Revisiting the Anodic Stability of Aluminum Current Collectors in High-Voltage Li-Ion Batteries

Abstract

High-voltage Li-ion batteries are anticipated to play a crucial role in the present transition towards electric vehicles, owing to their high energy density. However, a big challenge is the anodic stability (often referred to as corrosion) of the positive electrodes current collector, aluminum (Al), at potentials > 3.0 V vs. Li+/Li). In this work, we present a systematic study on the corrosion of 12 µm-thick Al foil (©Gränges, Sweden) up to 5.0 V vs. Li+/Li in a series of carbonate electrolytes containing lithium hexafluorophosphate (LiPF6), lithium bis(fluorosulfonyl) imide (LiFSI) or lithium bis(trifluoromethanesulfonyl) imide (LiTFSI) salts. The selection of the 12 µm foil was motivated by the need to decrease the mass or volume of the dead weight components (i.e., current collector) to increase the energy density of the battery.The electrochemical behavior was investigated using voltammetric techniques, and the results indicated that the anodic oxidation of the 12 µm Al foil was similar to that of the conventionally used 20 µm-thick Al foil. Notably, the first anodic oxidation scan exhibited a two-step oxidation after 3.5 V vs. Li+/Li, suggesting carbonate solvent oxidation and a liberation of H+ ions attacking the native surface Al2O3 layer followed by oxidation of metallic Al. A passivation was observed on the subsequent scans in 1.0 M LiPF6 solutions due to formation of surface layer of AlF3, as confirmed by X-ray photoelectron spectroscopy (XPS) analyses. [1,2]However, in 1.0 M solutions of the imide salts (i.e., LiFSI or LiTFSI) a continuous anodic oxidation of aluminum was seen between 3.5 and 5.0 V vs. Li+/Li on the first few scans. After this the magnitude of the anodic current decreased significantly.
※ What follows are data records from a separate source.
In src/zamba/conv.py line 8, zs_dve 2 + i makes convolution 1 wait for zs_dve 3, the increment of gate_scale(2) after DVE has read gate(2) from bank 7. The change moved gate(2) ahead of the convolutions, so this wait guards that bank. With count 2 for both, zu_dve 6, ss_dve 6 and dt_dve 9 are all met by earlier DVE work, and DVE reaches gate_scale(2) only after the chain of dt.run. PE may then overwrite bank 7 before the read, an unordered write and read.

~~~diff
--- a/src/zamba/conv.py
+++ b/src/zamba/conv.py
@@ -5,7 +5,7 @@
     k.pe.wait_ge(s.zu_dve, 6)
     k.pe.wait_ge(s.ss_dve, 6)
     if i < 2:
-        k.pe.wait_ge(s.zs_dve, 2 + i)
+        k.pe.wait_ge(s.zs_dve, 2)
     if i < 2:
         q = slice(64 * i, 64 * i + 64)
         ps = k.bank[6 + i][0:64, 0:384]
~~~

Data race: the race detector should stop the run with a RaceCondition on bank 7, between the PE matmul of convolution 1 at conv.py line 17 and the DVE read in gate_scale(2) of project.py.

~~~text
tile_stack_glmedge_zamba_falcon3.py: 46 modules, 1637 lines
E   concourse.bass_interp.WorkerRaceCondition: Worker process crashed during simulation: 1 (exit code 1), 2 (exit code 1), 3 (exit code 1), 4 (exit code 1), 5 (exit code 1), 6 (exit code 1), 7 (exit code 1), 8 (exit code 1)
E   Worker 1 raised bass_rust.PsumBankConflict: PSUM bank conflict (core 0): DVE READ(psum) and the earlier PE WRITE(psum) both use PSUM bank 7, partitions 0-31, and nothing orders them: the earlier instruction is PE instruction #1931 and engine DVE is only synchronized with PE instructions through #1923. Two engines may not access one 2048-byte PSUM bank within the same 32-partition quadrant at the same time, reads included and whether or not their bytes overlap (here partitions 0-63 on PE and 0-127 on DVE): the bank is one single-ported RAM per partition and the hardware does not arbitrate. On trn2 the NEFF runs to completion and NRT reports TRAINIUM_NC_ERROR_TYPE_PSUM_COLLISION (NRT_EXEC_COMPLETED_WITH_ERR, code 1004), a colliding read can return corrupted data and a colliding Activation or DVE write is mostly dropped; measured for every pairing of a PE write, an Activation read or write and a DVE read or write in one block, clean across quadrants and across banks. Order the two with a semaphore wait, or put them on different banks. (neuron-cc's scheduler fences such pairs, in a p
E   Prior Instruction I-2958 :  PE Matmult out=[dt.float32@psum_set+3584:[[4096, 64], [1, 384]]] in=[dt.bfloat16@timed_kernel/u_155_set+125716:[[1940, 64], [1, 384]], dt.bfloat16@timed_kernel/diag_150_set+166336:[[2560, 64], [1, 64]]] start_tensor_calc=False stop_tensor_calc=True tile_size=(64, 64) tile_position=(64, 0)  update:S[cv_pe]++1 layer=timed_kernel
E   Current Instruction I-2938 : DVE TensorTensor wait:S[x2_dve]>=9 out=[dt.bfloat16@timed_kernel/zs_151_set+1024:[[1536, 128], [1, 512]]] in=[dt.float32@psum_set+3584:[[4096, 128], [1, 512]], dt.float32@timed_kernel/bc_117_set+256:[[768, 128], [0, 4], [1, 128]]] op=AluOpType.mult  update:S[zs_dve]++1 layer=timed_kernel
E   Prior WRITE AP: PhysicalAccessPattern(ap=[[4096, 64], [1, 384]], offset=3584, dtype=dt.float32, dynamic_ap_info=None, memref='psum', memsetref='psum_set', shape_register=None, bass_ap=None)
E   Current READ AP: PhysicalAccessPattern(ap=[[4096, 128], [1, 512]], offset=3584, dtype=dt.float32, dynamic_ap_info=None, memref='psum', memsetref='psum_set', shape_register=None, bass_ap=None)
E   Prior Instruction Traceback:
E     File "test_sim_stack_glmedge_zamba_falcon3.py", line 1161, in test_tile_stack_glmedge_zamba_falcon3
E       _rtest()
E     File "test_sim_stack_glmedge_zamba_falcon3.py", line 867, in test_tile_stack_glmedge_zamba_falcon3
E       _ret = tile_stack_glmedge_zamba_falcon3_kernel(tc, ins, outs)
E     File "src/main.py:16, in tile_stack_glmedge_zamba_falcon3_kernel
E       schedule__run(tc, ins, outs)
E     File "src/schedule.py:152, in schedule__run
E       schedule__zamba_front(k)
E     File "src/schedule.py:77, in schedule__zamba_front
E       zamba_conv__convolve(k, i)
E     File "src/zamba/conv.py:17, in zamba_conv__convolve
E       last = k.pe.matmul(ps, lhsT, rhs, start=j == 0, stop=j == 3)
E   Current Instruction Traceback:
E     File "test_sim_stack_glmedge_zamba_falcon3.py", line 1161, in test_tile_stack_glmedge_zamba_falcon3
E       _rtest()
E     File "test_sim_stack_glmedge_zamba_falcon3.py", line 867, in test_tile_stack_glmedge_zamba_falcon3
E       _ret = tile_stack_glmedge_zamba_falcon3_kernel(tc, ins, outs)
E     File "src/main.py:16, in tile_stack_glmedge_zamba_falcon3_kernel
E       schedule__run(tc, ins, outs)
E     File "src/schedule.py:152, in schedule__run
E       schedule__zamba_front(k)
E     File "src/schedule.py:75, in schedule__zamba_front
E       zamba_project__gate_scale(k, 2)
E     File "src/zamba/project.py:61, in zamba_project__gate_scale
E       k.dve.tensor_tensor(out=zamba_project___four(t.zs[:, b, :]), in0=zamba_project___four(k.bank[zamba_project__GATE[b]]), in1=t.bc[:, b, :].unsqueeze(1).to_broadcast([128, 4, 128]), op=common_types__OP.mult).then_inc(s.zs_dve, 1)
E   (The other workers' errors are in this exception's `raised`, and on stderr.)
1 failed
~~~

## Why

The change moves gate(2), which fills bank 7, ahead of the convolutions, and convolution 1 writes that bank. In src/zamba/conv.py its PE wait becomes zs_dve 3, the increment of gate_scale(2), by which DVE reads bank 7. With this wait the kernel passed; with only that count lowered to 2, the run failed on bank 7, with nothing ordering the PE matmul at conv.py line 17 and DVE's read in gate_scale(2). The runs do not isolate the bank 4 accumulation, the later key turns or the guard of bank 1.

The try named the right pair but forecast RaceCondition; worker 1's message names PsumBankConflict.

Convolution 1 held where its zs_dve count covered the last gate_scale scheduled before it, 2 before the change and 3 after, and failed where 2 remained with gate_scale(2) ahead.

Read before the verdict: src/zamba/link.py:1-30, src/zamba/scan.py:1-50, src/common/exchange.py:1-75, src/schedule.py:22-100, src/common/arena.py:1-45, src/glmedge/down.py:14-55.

The latter observations can be attributed to formation of soluble Al(TFSI) x or Al(FSI) x complexes [3] and a gradual saturation of the electrolyte. The voltammetric experiments showed that the magnitude of the anodic current increased when increasing the volume of the used imide electrolyte, supporting the saturation hypothesis.Results and analyses regarding the anodic oxidation of Al in a series of carbonate solvents and using different salt concentration, as well as effect of the use of carbon coated Al will also be presented.